Retype the full set of records. Keep every character identical.

(Source data)
%%

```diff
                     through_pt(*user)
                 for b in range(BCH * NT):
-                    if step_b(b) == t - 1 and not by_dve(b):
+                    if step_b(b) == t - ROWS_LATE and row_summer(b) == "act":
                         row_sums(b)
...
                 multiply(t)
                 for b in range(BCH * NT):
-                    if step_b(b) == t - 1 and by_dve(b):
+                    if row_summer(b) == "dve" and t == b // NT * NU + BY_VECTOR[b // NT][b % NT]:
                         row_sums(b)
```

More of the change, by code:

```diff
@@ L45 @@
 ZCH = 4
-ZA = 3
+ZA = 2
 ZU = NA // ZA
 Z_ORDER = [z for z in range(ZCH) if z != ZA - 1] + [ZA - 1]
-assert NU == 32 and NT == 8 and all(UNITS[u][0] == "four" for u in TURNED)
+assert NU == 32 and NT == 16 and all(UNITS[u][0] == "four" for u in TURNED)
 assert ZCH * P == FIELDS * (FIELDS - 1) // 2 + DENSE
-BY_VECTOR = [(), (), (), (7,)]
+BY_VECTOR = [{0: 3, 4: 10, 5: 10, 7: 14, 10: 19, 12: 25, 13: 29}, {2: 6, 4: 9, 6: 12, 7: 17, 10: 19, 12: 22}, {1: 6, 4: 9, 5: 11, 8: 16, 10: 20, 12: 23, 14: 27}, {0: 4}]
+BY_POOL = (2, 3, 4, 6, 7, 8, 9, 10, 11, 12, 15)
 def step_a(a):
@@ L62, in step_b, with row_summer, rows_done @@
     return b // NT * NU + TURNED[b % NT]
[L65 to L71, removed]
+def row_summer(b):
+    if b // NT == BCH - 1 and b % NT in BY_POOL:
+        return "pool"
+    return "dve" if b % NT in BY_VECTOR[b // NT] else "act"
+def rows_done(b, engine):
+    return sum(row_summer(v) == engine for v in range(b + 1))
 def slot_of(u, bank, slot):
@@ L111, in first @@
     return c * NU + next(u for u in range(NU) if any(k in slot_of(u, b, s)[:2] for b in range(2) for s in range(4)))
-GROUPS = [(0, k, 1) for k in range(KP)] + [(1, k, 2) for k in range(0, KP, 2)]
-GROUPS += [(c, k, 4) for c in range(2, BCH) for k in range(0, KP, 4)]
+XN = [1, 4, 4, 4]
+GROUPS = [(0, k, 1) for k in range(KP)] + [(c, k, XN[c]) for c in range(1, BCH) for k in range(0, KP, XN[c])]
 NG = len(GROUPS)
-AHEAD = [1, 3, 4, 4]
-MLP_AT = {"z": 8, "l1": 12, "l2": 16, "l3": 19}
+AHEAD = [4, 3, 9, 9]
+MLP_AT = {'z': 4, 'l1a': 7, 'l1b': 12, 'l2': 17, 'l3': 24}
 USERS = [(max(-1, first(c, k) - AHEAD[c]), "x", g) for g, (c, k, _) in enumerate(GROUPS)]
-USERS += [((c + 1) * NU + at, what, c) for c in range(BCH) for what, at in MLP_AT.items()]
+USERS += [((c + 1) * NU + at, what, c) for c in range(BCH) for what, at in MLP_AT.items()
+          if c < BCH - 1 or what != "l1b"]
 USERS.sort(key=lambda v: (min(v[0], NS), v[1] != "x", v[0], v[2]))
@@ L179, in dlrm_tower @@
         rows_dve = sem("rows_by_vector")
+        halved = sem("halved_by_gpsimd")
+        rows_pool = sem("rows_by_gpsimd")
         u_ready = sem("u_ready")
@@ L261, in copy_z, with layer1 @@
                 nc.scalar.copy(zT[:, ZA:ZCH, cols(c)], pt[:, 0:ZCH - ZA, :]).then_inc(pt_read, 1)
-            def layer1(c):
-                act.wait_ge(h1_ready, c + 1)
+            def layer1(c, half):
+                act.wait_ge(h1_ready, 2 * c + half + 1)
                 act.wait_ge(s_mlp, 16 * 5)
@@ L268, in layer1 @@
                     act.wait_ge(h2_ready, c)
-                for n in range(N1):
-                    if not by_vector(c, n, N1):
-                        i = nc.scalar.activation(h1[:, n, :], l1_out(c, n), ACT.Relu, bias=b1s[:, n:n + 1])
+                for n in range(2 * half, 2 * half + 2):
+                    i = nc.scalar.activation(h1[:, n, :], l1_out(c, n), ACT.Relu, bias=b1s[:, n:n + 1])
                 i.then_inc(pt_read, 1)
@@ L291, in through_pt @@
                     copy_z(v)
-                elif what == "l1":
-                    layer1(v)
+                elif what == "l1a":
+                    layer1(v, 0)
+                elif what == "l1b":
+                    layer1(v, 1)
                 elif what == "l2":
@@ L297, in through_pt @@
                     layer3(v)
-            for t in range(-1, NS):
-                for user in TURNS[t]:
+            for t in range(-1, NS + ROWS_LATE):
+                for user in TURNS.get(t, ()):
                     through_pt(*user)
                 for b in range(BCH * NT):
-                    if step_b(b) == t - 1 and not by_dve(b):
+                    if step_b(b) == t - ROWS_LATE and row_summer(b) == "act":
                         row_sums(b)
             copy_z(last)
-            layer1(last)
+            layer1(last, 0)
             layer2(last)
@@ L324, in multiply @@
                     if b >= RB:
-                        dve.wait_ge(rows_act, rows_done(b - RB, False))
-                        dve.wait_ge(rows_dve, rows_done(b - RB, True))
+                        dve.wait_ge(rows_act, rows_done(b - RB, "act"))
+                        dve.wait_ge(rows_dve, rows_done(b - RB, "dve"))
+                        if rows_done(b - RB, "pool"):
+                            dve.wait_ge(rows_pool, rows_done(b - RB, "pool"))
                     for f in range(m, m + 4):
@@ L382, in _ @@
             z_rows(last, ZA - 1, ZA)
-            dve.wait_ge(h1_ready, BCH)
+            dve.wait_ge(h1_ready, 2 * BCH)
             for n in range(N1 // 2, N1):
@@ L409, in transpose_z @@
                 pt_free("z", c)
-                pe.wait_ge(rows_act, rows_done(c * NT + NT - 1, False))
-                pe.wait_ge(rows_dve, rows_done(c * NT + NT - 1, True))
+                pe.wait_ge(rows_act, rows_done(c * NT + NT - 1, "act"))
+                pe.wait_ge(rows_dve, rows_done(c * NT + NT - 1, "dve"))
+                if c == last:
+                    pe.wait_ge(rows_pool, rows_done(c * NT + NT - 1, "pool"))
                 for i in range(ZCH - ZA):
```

%%

## Final answer
```diff
                     through_pt(*user)
                 for b in range(BCH * NT):
-                    if step_b(b) == t - 1 and not by_dve(b):
+                    if step_b(b) == t - ROWS_LATE and row_summer(b) == "act":
                         row_sums(b)
...
                 multiply(t)
                 for b in range(BCH * NT):
-                    if step_b(b) == t - 1 and by_dve(b):
+                    if row_summer(b) == "dve" and t == b // NT * NU + BY_VECTOR[b // NT][b % NT]:
                         row_sums(b)
```

More of the change, by code:

```diff
@@ L45 @@
 ZCH = 4
-ZA = 3
+ZA = 2
 ZU = NA // ZA
 Z_ORDER = [z for z in range(ZCH) if z != ZA - 1] + [ZA - 1]
-assert NU == 32 and NT == 8 and all(UNITS[u][0] == "four" for u in TURNED)
+assert NU == 32 and NT == 16 and all(UNITS[u][0] == "four" for u in TURNED)
 assert ZCH * P == FIELDS * (FIELDS - 1) // 2 + DENSE
-BY_VECTOR = [(), (), (), (7,)]
+BY_VECTOR = [{0: 3, 4: 10, 5: 10, 7: 14, 10: 19, 12: 25, 13: 29}, {2: 6, 4: 9, 6: 12, 7: 17, 10: 19, 12: 22}, {1: 6, 4: 9, 5: 11, 8: 16, 10: 20, 12: 23, 14: 27}, {0: 4}]
+BY_POOL = (2, 3, 4, 6, 7, 8, 9, 10, 11, 12, 15)
 def step_a(a):
@@ L62, in step_b, with row_summer, rows_done @@
     return b // NT * NU + TURNED[b % NT]
[L65 to L71, removed]
+def row_summer(b):
+    if b // NT == BCH - 1 and b % NT in BY_POOL:
+        return "pool"
+    return "dve" if b % NT in BY_VECTOR[b // NT] else "act"
+def rows_done(b, engine):
+    return sum(row_summer(v) == engine for v in range(b + 1))
 def slot_of(u, bank, slot):
@@ L111, in first @@
     return c * NU + next(u for u in range(NU) if any(k in slot_of(u, b, s)[:2] for b in range(2) for s in range(4)))
-GROUPS = [(0, k, 1) for k in range(KP)] + [(1, k, 2) for k in range(0, KP, 2)]
-GROUPS += [(c, k, 4) for c in range(2, BCH) for k in range(0, KP, 4)]
+XN = [1, 4, 4, 4]
+GROUPS = [(0, k, 1) for k in range(KP)] + [(c, k, XN[c]) for c in range(1, BCH) for k in range(0, KP, XN[c])]
 NG = len(GROUPS)
-AHEAD = [1, 3, 4, 4]
-MLP_AT = {"z": 8, "l1": 12, "l2": 16, "l3": 19}
+AHEAD = [4, 3, 9, 9]
+MLP_AT = {'z': 4, 'l1a': 7, 'l1b': 12, 'l2': 17, 'l3': 24}
 USERS = [(max(-1, first(c, k) - AHEAD[c]), "x", g) for g, (c, k, _) in enumerate(GROUPS)]
-USERS += [((c + 1) * NU + at, what, c) for c in range(BCH) for what, at in MLP_AT.items()]
+USERS += [((c + 1) * NU + at, what, c) for c in range(BCH) for what, at in MLP_AT.items()
+          if c < BCH - 1 or what != "l1b"]
 USERS.sort(key=lambda v: (min(v[0], NS), v[1] != "x", v[0], v[2]))
@@ L179, in dlrm_tower @@
         rows_dve = sem("rows_by_vector")
+        halved = sem("halved_by_gpsimd")
+        rows_pool = sem("rows_by_gpsimd")
         u_ready = sem("u_ready")
@@ L261, in copy_z, with layer1 @@
                 nc.scalar.copy(zT[:, ZA:ZCH, cols(c)], pt[:, 0:ZCH - ZA, :]).then_inc(pt_read, 1)
-            def layer1(c):
-                act.wait_ge(h1_ready, c + 1)
+            def layer1(c, half):
+                act.wait_ge(h1_ready, 2 * c + half + 1)
                 act.wait_ge(s_mlp, 16 * 5)
@@ L268, in layer1 @@
                     act.wait_ge(h2_ready, c)
-                for n in range(N1):
-                    if not by_vector(c, n, N1):
-                        i = nc.scalar.activation(h1[:, n, :], l1_out(c, n), ACT.Relu, bias=b1s[:, n:n + 1])
+                for n in range(2 * half, 2 * half + 2):
+                    i = nc.scalar.activation(h1[:, n, :], l1_out(c, n), ACT.Relu, bias=b1s[:, n:n + 1])
                 i.then_inc(pt_read, 1)
@@ L291, in through_pt @@
                     copy_z(v)
-                elif what == "l1":
-                    layer1(v)
+                elif what == "l1a":
+                    layer1(v, 0)
+                elif what == "l1b":
+                    layer1(v, 1)
                 elif what == "l2":
@@ L297, in through_pt @@
                     layer3(v)
-            for t in range(-1, NS):
-                for user in TURNS[t]:
+            for t in range(-1, NS + ROWS_LATE):
+                for user in TURNS.get(t, ()):
                     through_pt(*user)
                 for b in range(BCH * NT):
-                    if step_b(b) == t - 1 and not by_dve(b):
+                    if step_b(b) == t - ROWS_LATE and row_summer(b) == "act":
                         row_sums(b)
             copy_z(last)
-            layer1(last)
+            layer1(last, 0)
             layer2(last)
@@ L324, in multiply @@
                     if b >= RB:
-                        dve.wait_ge(rows_act, rows_done(b - RB, False))
-                        dve.wait_ge(rows_dve, rows_done(b - RB, True))
+                        dve.wait_ge(rows_act, rows_done(b - RB, "act"))
+                        dve.wait_ge(rows_dve, rows_done(b - RB, "dve"))
+                        if rows_done(b - RB, "pool"):
+                            dve.wait_ge(rows_pool, rows_done(b - RB, "pool"))
                     for f in range(m, m + 4):
@@ L382, in _ @@
             z_rows(last, ZA - 1, ZA)
-            dve.wait_ge(h1_ready, BCH)
+            dve.wait_ge(h1_ready, 2 * BCH)
             for n in range(N1 // 2, N1):
@@ L409, in transpose_z @@
                 pt_free("z", c)
-                pe.wait_ge(rows_act, rows_done(c * NT + NT - 1, False))
-                pe.wait_ge(rows_dve, rows_done(c * NT + NT - 1, True))
+                pe.wait_ge(rows_act, rows_done(c * NT + NT - 1, "act"))
+                pe.wait_ge(rows_dve, rows_done(c * NT + NT - 1, "dve"))
+                if c == last:
+                    pe.wait_ge(rows_pool, rows_done(c * NT + NT - 1, "pool"))
                 for i in range(ZCH - ZA):
```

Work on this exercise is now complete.